* DIRECTIONS *
Scan the material for the word "normalising", then return every line where it appears.

Top of SOURCE DATA

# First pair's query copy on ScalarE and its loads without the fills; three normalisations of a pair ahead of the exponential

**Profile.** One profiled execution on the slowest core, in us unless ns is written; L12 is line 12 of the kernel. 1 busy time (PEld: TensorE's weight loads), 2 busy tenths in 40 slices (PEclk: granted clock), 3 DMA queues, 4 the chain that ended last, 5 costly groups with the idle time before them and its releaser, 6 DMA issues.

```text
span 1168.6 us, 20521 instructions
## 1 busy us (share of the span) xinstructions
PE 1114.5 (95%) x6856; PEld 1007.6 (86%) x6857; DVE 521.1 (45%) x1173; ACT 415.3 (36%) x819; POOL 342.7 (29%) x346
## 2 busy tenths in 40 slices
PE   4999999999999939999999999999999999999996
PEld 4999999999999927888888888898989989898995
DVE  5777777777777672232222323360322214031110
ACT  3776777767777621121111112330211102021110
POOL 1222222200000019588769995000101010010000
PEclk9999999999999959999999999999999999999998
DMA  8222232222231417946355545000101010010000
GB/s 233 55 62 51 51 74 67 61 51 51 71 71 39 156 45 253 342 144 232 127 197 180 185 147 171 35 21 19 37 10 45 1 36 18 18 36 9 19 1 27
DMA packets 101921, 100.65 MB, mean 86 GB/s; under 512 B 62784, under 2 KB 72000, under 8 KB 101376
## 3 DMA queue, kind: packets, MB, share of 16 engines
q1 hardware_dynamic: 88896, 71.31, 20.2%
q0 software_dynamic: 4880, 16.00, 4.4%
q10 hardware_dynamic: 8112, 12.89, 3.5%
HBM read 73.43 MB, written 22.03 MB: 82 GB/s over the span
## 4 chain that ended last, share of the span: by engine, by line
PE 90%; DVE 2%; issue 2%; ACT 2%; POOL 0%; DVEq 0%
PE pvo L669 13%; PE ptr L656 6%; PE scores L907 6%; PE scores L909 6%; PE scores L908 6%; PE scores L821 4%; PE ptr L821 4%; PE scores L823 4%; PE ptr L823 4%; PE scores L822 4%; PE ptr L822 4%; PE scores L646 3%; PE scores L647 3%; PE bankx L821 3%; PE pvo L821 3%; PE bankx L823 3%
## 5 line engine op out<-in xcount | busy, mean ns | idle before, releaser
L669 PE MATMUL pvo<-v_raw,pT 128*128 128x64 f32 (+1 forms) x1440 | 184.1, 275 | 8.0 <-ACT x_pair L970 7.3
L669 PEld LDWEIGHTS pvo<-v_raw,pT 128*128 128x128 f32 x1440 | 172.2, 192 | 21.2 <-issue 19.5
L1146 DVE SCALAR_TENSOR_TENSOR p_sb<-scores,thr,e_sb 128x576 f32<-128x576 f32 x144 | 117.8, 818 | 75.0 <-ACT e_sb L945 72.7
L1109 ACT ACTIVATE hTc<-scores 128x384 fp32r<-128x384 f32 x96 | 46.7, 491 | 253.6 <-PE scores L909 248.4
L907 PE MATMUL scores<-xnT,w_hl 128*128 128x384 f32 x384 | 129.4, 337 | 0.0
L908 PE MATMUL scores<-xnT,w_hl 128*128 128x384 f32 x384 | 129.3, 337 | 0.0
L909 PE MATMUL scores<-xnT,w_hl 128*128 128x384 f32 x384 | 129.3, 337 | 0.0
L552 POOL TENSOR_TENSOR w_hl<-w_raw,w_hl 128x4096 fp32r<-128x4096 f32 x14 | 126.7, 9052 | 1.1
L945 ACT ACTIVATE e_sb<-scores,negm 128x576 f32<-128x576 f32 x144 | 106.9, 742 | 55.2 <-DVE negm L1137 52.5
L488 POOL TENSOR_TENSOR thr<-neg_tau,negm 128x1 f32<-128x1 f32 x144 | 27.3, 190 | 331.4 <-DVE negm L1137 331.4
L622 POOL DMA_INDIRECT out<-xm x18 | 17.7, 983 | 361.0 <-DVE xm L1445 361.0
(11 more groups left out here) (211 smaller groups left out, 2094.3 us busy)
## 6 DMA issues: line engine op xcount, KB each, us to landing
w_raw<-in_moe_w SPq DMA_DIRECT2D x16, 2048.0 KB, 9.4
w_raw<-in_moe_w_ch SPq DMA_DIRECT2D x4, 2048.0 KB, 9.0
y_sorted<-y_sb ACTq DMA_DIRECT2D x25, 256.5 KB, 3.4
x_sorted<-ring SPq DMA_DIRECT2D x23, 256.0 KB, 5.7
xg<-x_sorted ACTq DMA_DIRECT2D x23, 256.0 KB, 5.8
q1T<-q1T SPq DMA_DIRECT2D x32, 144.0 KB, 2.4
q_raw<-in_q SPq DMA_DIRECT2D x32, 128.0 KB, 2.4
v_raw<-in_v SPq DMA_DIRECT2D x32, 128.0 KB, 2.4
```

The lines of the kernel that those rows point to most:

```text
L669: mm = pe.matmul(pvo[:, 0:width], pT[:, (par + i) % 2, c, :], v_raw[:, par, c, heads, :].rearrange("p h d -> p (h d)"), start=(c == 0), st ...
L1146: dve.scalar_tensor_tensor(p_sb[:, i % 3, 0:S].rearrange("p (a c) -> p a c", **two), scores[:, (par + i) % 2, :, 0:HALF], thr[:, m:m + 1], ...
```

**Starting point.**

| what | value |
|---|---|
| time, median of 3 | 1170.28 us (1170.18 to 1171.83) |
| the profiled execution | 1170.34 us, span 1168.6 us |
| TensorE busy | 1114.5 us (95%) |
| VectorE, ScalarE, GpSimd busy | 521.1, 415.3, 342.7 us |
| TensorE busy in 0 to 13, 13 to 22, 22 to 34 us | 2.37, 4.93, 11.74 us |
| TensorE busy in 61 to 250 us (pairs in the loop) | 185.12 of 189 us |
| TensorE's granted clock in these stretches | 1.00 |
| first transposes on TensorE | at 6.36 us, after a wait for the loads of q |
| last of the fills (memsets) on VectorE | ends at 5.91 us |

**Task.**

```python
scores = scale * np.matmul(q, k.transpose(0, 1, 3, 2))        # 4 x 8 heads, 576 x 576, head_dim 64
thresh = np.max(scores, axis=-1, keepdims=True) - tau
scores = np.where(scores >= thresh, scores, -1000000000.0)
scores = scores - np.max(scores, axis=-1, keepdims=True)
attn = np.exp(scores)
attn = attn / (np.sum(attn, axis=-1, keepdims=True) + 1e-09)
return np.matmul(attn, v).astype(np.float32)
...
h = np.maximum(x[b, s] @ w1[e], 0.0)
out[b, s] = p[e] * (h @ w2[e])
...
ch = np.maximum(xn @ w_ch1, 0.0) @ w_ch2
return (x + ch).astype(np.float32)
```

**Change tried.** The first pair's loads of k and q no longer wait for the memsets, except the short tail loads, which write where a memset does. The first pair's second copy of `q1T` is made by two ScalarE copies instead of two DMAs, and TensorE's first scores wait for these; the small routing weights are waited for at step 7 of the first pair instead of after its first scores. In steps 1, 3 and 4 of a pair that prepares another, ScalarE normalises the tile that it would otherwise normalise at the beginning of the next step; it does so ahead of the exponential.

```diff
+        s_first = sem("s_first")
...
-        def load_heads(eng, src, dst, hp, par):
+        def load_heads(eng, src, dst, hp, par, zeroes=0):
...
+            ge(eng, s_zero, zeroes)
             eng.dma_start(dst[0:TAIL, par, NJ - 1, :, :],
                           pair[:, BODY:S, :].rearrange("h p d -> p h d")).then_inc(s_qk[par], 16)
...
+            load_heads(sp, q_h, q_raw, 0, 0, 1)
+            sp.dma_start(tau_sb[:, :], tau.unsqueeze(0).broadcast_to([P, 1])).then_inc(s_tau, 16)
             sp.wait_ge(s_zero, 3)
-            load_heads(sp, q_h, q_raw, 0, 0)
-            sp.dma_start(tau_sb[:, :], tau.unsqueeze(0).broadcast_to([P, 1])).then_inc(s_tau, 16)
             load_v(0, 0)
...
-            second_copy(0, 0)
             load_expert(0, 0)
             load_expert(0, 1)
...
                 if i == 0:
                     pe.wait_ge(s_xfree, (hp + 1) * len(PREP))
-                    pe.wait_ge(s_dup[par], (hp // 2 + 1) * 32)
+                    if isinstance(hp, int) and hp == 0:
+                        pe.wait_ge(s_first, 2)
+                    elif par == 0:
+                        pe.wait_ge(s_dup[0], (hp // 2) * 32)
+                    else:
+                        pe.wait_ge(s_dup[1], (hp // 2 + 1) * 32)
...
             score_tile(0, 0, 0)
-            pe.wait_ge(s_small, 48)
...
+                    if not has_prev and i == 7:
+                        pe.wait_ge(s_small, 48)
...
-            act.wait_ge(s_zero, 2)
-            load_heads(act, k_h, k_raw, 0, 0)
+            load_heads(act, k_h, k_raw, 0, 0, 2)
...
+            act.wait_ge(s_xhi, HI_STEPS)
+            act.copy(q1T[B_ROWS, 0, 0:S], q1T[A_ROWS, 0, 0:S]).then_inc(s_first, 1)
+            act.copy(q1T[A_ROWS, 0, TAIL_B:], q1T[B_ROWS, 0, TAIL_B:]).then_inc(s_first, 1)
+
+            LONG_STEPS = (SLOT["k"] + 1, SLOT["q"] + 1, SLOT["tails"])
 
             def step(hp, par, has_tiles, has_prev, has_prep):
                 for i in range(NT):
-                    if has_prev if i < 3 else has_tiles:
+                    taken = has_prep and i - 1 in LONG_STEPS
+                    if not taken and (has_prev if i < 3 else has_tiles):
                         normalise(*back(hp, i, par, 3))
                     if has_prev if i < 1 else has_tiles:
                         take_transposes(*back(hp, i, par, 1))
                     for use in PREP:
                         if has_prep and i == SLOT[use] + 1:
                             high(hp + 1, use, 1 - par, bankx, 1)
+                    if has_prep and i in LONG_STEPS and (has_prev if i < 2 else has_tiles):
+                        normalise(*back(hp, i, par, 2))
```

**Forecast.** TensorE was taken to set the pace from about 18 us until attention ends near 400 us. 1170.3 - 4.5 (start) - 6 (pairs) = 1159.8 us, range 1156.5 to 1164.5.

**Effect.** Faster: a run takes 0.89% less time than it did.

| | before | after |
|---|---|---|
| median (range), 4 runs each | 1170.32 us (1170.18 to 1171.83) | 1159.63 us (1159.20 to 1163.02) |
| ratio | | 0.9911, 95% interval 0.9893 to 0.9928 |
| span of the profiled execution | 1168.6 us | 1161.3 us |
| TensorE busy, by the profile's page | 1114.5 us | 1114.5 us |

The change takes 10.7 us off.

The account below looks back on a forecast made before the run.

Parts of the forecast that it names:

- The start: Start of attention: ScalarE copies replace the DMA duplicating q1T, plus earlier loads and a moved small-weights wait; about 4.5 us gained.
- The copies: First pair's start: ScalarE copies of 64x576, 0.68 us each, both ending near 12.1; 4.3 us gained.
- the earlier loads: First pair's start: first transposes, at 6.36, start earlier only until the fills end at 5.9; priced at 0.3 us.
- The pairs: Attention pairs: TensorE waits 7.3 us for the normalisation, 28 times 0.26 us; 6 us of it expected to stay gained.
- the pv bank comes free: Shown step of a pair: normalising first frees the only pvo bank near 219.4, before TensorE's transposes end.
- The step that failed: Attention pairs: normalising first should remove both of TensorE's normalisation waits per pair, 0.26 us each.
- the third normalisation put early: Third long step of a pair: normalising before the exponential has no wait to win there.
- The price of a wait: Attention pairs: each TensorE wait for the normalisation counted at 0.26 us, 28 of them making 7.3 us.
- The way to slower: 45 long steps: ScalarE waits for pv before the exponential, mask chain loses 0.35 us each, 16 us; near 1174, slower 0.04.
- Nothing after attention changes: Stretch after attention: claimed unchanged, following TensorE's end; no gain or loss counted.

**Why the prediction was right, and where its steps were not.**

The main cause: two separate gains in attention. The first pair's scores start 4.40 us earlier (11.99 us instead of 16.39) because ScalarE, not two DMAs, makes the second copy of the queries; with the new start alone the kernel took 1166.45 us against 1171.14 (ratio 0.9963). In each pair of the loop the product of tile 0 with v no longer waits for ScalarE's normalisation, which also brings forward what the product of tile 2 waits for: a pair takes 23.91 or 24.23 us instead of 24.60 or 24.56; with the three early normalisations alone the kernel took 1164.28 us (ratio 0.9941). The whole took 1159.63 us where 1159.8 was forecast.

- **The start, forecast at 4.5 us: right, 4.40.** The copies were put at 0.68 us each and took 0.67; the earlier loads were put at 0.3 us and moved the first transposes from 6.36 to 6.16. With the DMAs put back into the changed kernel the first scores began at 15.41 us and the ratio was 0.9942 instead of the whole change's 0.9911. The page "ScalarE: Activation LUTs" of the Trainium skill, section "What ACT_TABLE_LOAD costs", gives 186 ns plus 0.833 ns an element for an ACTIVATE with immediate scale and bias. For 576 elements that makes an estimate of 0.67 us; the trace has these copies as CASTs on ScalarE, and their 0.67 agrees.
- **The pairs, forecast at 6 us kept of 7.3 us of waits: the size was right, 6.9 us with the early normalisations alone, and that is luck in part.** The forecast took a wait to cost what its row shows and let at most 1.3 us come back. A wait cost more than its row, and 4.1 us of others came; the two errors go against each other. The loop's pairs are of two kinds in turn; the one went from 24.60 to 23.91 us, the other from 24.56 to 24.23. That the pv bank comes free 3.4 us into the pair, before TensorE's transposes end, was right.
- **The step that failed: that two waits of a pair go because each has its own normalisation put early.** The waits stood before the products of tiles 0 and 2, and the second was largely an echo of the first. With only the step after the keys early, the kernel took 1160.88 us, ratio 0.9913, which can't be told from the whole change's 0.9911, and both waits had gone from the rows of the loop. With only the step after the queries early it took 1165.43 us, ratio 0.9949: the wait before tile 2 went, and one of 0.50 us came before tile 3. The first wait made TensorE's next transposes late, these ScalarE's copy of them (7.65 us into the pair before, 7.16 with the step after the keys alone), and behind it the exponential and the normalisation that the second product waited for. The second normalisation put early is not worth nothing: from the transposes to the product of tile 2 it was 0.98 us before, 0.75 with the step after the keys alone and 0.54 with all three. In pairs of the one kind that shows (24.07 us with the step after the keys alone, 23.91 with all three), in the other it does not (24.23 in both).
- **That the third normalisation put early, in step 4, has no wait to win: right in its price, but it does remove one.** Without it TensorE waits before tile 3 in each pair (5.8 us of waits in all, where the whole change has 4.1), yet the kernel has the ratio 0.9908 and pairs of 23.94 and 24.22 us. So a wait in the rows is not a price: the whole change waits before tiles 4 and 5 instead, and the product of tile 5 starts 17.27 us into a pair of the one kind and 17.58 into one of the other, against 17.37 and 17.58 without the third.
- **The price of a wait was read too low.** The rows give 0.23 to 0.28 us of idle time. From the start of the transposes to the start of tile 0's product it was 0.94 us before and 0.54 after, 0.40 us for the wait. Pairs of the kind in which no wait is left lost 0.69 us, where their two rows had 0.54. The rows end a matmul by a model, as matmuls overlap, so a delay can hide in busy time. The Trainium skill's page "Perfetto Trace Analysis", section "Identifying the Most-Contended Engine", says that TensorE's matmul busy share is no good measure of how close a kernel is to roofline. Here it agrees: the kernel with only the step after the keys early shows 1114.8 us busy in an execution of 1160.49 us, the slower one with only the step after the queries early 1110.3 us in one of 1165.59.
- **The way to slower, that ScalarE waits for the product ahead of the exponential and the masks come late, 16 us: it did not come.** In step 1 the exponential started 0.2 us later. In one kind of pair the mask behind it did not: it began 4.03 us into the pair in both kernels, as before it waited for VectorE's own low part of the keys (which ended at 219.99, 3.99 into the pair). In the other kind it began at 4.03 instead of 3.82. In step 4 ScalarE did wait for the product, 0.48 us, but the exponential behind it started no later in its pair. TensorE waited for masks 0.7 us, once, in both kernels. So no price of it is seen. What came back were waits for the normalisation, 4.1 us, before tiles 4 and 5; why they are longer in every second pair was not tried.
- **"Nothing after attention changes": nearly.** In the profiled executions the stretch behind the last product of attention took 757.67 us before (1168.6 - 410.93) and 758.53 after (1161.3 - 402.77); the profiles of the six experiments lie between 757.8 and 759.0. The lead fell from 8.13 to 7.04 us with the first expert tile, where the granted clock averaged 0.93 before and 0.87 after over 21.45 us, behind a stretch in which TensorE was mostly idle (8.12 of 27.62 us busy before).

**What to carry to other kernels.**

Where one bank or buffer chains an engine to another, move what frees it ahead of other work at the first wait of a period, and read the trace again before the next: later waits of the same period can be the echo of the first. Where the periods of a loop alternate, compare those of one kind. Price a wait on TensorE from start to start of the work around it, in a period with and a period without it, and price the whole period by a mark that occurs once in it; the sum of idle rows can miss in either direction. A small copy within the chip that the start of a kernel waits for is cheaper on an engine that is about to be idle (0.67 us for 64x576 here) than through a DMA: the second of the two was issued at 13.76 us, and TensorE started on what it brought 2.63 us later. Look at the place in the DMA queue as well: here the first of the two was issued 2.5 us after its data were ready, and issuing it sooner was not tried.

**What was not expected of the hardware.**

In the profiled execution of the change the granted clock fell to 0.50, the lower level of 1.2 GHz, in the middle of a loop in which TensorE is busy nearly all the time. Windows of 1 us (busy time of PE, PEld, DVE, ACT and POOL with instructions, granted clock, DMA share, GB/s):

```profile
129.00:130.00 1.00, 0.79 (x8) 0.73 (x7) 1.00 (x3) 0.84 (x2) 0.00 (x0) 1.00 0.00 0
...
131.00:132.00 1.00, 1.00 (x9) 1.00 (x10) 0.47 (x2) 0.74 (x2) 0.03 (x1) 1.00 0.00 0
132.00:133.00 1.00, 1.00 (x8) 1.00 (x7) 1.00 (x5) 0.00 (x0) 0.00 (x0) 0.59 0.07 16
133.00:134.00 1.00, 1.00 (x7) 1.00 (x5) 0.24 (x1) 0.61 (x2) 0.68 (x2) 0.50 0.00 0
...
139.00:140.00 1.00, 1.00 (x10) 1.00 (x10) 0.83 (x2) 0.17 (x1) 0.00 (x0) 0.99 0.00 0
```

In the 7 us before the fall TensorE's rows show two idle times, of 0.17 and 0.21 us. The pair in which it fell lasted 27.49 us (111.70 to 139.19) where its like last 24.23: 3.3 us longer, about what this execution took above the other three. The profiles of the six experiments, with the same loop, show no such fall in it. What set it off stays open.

Bottom of SOURCE DATA
Top of SOURCE DATA

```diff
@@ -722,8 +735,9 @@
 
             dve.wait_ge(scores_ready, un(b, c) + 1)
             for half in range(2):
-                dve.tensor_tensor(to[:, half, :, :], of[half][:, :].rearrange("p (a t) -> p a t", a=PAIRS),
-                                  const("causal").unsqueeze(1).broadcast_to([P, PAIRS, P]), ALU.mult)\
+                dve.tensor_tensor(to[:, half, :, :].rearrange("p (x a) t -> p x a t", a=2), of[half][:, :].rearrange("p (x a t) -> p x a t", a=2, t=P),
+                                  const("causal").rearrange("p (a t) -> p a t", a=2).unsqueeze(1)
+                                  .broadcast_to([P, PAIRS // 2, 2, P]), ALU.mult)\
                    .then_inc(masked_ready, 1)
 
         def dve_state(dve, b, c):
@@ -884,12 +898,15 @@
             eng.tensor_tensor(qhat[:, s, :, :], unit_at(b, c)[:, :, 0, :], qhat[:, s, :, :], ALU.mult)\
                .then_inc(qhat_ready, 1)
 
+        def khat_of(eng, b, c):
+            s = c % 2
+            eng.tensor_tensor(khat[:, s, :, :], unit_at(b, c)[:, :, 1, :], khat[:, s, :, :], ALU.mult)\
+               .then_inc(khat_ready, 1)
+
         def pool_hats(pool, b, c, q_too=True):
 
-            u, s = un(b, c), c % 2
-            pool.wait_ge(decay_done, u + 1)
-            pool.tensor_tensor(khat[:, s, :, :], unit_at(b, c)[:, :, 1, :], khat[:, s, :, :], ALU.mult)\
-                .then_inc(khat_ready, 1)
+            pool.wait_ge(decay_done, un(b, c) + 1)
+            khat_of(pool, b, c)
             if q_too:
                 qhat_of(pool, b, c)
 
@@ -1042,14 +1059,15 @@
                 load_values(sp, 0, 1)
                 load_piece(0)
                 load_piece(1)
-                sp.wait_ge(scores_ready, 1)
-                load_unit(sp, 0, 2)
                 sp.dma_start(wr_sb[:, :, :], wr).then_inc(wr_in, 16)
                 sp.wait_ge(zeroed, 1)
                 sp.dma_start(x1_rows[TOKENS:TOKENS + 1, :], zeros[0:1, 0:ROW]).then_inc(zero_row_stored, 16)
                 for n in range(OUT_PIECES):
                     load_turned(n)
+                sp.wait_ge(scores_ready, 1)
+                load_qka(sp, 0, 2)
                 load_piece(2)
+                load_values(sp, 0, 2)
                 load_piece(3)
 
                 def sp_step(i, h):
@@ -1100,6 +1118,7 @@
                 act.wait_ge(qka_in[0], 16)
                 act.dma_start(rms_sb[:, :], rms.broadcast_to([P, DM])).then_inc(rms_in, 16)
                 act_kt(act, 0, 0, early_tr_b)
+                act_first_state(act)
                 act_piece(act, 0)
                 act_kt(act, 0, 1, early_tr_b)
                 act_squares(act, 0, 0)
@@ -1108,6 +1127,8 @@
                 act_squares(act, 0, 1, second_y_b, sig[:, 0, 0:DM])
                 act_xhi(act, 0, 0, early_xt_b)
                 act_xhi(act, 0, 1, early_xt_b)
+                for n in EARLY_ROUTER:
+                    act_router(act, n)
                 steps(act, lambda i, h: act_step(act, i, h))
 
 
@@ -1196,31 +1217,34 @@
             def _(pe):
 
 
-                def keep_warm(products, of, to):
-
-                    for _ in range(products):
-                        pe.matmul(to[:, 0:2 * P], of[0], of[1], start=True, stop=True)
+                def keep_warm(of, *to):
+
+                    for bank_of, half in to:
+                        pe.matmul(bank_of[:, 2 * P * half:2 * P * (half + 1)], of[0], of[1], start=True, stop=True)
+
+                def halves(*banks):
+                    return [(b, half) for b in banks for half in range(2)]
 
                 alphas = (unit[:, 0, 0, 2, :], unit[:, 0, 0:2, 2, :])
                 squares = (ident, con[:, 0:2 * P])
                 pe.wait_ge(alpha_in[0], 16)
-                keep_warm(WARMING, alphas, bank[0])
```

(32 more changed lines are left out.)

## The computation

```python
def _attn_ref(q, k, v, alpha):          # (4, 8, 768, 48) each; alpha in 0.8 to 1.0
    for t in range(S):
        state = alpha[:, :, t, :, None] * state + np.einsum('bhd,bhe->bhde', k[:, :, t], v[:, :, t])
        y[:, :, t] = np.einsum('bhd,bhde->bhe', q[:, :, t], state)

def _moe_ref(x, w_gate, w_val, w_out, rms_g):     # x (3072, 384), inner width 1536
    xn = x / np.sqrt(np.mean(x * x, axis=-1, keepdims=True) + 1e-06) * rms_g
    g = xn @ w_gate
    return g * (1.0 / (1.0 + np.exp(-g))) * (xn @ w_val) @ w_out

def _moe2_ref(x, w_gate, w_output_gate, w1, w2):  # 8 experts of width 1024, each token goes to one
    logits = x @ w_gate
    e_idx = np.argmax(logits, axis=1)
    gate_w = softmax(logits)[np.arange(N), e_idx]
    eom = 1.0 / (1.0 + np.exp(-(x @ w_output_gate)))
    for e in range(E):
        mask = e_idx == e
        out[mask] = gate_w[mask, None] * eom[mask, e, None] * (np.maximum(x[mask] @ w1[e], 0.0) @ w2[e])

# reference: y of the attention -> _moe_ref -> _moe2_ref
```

Bottom of SOURCE DATA
Top of SOURCE DATA

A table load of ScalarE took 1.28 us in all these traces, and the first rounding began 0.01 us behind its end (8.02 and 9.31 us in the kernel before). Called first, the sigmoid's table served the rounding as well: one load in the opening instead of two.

Bottom of SOURCE DATA

* RESULT OF THE EXERCISE *
- the pv bank comes free: Shown step of a pair: normalising first frees the only pvo bank near 219.4, before TensorE's transposes end.
- The step that failed: Attention pairs: normalising first should remove both of TensorE's normalisation waits per pair, 0.26 us each.
- the third normalisation put early: Third long step of a pair: normalising before the exponential has no wait to win there.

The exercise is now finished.